AMDGPU: Handle waitcnt overflow
ClosedPublic

Authored by kerbowa on Nov 18 2019, 8:11 PM.

Details

Summary

The waitcnt pass can overflow the counters when the number of outstanding events
for a type exceed the capacity of the counter. This can lead to inefficient
insertion of waitcnts, or to waitcnt instructions with max values for each type.
The last situation can cause an instruction which when disassembled appears to
be an illegal waitcnt without an operand.

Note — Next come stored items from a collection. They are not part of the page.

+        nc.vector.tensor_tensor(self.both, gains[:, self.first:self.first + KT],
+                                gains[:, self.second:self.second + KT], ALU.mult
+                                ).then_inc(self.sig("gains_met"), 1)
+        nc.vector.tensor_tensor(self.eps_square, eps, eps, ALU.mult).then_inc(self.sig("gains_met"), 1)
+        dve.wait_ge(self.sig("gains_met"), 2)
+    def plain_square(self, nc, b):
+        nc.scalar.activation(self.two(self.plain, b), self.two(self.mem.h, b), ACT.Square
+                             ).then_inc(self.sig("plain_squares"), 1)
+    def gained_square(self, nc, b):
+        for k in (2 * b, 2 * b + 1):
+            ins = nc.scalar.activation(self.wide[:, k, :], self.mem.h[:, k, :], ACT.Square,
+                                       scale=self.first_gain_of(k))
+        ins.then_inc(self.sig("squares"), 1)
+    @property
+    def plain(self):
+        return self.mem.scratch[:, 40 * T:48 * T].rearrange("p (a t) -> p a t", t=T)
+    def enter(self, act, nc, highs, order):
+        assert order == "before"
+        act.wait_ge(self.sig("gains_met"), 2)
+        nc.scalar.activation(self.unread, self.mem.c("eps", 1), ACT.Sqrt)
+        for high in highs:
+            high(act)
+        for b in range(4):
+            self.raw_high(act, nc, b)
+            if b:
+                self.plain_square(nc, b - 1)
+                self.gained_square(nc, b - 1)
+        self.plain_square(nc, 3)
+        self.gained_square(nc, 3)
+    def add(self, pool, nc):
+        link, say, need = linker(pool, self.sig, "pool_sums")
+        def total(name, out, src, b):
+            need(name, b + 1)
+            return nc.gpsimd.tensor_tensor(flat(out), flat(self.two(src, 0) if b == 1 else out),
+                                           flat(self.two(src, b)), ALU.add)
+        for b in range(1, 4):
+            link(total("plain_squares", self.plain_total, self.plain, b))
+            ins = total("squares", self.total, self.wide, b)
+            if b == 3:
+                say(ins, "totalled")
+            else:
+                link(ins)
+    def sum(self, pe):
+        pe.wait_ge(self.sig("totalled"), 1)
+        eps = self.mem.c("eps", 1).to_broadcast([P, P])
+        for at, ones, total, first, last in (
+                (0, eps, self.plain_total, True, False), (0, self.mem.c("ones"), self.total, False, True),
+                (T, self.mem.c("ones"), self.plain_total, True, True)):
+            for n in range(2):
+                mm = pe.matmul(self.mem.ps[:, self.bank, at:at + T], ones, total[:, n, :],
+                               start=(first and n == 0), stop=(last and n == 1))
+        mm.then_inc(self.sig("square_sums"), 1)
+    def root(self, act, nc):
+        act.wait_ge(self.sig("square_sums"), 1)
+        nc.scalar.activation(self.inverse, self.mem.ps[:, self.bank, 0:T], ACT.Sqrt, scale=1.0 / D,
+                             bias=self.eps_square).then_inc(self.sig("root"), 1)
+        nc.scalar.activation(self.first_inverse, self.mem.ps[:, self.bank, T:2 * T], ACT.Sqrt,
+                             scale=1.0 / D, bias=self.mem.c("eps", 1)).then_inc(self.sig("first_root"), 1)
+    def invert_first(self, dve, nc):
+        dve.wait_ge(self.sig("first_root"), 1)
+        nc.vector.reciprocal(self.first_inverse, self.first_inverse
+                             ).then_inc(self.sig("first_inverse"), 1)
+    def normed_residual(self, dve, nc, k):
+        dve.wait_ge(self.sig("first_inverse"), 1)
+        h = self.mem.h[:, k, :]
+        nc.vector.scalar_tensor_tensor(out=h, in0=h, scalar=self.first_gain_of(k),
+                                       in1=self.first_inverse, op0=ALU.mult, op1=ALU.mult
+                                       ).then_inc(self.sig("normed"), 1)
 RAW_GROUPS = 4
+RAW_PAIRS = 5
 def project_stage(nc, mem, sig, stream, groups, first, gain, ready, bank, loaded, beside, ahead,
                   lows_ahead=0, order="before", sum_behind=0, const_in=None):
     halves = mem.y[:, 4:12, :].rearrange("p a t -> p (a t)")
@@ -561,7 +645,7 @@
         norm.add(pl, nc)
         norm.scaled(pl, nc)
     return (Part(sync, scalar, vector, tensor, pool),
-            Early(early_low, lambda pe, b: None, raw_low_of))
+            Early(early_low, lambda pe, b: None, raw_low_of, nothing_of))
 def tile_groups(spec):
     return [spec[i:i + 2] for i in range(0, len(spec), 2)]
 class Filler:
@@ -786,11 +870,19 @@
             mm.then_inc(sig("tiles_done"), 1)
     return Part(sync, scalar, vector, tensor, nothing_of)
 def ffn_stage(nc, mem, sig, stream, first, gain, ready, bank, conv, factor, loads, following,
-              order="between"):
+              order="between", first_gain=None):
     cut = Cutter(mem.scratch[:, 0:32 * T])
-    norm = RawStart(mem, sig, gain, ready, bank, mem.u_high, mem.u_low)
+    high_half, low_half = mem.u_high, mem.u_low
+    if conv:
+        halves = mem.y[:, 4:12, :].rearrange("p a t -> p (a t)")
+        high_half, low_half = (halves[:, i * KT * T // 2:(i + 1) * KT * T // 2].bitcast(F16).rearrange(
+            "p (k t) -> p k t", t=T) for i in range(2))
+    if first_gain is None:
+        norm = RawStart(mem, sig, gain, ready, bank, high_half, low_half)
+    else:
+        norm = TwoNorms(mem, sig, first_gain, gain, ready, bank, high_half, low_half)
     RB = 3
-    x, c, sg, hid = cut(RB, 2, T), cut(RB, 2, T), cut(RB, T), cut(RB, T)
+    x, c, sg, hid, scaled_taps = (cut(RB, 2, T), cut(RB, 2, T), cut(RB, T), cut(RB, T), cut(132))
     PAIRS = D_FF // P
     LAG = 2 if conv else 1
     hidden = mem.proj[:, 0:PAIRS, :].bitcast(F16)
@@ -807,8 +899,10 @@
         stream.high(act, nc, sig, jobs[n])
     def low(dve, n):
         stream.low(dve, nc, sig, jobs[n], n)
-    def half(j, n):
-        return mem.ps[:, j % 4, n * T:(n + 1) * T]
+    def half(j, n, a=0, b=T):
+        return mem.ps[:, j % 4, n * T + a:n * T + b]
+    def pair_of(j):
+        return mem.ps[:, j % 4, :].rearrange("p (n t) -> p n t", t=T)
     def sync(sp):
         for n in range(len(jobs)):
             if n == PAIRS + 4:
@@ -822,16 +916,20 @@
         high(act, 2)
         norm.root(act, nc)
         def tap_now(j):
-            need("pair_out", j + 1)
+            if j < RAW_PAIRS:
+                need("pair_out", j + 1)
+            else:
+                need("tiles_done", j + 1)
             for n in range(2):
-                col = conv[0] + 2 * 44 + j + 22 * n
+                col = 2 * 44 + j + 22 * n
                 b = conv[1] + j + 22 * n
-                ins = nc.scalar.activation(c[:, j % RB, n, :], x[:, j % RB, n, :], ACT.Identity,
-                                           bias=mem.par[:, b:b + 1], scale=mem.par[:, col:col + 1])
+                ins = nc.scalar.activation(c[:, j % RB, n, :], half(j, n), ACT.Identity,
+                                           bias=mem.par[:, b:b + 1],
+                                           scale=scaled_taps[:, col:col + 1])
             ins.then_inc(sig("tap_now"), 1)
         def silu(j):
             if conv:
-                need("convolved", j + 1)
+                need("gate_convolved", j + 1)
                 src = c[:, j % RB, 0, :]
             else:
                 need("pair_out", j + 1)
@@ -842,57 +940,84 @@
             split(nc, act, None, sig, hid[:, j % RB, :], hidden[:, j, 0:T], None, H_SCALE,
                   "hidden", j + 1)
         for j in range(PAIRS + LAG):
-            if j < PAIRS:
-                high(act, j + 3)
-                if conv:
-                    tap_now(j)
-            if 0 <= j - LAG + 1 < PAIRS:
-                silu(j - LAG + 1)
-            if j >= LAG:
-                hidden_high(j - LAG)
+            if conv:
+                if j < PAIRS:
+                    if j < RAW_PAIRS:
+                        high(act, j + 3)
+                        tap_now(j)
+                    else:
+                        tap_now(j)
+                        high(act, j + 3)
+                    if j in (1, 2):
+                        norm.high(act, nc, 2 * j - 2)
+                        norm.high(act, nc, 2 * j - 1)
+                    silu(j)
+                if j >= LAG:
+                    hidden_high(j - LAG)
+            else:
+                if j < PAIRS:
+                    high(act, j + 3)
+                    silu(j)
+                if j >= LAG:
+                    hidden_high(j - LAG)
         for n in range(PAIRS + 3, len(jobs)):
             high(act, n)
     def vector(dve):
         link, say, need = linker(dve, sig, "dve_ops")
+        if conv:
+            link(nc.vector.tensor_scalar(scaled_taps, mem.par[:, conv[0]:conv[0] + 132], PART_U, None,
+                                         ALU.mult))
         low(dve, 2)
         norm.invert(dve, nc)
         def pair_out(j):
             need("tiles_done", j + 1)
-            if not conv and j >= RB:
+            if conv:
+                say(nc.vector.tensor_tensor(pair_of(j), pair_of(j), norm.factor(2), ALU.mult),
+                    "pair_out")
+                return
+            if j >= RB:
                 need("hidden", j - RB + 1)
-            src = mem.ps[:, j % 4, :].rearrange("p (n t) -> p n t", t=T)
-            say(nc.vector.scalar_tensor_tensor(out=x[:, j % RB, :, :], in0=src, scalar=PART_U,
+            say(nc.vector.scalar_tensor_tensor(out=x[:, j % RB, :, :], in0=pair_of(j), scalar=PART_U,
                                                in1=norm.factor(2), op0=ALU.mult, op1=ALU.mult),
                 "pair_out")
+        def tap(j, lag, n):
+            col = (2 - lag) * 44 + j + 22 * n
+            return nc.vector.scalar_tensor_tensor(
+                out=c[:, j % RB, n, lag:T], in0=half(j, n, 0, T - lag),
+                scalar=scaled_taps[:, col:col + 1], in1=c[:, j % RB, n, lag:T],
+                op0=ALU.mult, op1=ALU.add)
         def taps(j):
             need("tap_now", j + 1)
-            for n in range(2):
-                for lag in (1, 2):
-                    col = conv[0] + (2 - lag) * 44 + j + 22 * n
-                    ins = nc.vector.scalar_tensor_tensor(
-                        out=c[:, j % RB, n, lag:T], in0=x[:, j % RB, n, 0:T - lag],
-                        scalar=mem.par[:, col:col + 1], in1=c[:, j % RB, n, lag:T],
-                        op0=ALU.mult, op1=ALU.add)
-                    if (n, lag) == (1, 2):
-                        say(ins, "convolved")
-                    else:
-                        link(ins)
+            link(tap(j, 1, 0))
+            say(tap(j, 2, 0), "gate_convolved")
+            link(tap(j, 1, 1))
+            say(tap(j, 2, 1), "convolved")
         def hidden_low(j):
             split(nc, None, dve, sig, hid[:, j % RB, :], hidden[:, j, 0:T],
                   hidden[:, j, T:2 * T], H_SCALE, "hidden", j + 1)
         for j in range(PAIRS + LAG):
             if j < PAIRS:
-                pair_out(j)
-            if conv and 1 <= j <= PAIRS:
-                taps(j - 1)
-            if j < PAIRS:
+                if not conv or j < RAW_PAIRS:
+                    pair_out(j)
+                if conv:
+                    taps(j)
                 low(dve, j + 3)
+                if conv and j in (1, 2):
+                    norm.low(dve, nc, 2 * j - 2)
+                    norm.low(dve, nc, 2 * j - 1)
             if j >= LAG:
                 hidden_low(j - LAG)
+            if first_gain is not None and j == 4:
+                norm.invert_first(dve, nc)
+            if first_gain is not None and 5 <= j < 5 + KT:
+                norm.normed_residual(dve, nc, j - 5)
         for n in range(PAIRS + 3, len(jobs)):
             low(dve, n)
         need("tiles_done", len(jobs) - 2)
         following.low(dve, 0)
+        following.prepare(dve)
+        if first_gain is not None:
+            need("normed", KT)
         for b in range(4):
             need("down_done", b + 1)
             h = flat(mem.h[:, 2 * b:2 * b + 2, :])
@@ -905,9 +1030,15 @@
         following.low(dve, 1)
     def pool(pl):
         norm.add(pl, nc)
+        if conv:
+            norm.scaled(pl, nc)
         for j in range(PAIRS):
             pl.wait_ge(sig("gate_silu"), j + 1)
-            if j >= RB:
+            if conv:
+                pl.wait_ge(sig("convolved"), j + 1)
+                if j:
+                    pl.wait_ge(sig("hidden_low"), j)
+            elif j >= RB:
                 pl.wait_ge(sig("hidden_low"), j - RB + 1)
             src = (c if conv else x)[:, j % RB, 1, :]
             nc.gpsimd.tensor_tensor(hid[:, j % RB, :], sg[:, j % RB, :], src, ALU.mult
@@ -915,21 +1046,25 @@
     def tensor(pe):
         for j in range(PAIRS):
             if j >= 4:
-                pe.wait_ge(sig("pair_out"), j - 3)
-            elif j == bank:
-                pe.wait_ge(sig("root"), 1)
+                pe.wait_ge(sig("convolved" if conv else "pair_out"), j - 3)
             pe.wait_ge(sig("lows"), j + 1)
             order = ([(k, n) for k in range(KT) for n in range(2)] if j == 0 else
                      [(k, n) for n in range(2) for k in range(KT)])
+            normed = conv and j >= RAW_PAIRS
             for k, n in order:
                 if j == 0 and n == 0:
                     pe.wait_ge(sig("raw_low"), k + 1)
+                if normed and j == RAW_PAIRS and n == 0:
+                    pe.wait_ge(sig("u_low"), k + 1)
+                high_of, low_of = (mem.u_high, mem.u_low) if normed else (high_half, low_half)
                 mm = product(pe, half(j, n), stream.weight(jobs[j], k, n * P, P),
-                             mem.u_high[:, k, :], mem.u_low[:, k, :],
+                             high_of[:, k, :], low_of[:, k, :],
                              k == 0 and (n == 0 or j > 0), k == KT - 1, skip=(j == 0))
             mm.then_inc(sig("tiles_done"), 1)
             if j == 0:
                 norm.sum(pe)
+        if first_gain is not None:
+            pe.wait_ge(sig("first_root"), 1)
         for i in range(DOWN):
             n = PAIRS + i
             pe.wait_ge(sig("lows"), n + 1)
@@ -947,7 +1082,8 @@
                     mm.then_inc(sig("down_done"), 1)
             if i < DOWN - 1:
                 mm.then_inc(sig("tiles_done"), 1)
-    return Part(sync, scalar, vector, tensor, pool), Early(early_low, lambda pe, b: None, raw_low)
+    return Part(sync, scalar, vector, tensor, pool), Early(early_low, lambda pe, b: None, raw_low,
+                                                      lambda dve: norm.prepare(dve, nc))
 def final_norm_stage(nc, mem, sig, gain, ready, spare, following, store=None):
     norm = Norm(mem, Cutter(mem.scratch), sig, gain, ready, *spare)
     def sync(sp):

In these cases we should add a wait for the 'counter maximum' - 1, and update the
waitcnt brackets accordingly.

Event Timeline

kerbowa created this revision.Nov 18 2019, 8:11 PM
Herald added a project: Restricted Project. · View Herald TranscriptNov 18 2019, 8:11 PM
This revision is now accepted and ready to land.Nov 18 2019, 8:25 PM
arsenm added inline comments.Nov 18 2019, 8:26 PM
llvm/test/CodeGen/AMDGPU/waitcnt-overflow.mir
1

These look like generated checks, but the update_mir_test_checks comment is missing?

8

Should also add an exp test

24

gfx9 and 10 should both be using the _gfx9 variant without the implicit m0

kerbowa updated this revision to Diff 230114.Nov 19 2019, 11:32 AM

Address comments.

kerbowa marked 2 inline comments as done.Nov 19 2019, 11:33 AM
kerbowa added inline comments.
llvm/test/CodeGen/AMDGPU/waitcnt-overflow.mir
8

Do you have an suggestion on adding an exp test?

arsenm added inline comments.Nov 21 2019, 5:36 AM
llvm/test/CodeGen/AMDGPU/waitcnt-overflow.mir
8

just use a lot of EXPs?

kerbowa added inline comments.Nov 21 2019, 10:44 AM
llvm/test/CodeGen/AMDGPU/waitcnt-overflow.mir
8

Okay. But fox expcnt we already reset the LB when we have an overflow, and just don't insert any wait. This change should never affect expcnt.

kerbowa updated this revision to Diff 230493.Nov 21 2019, 10:55 AM

Add exp test.

This revision was automatically updated to reflect the committed changes.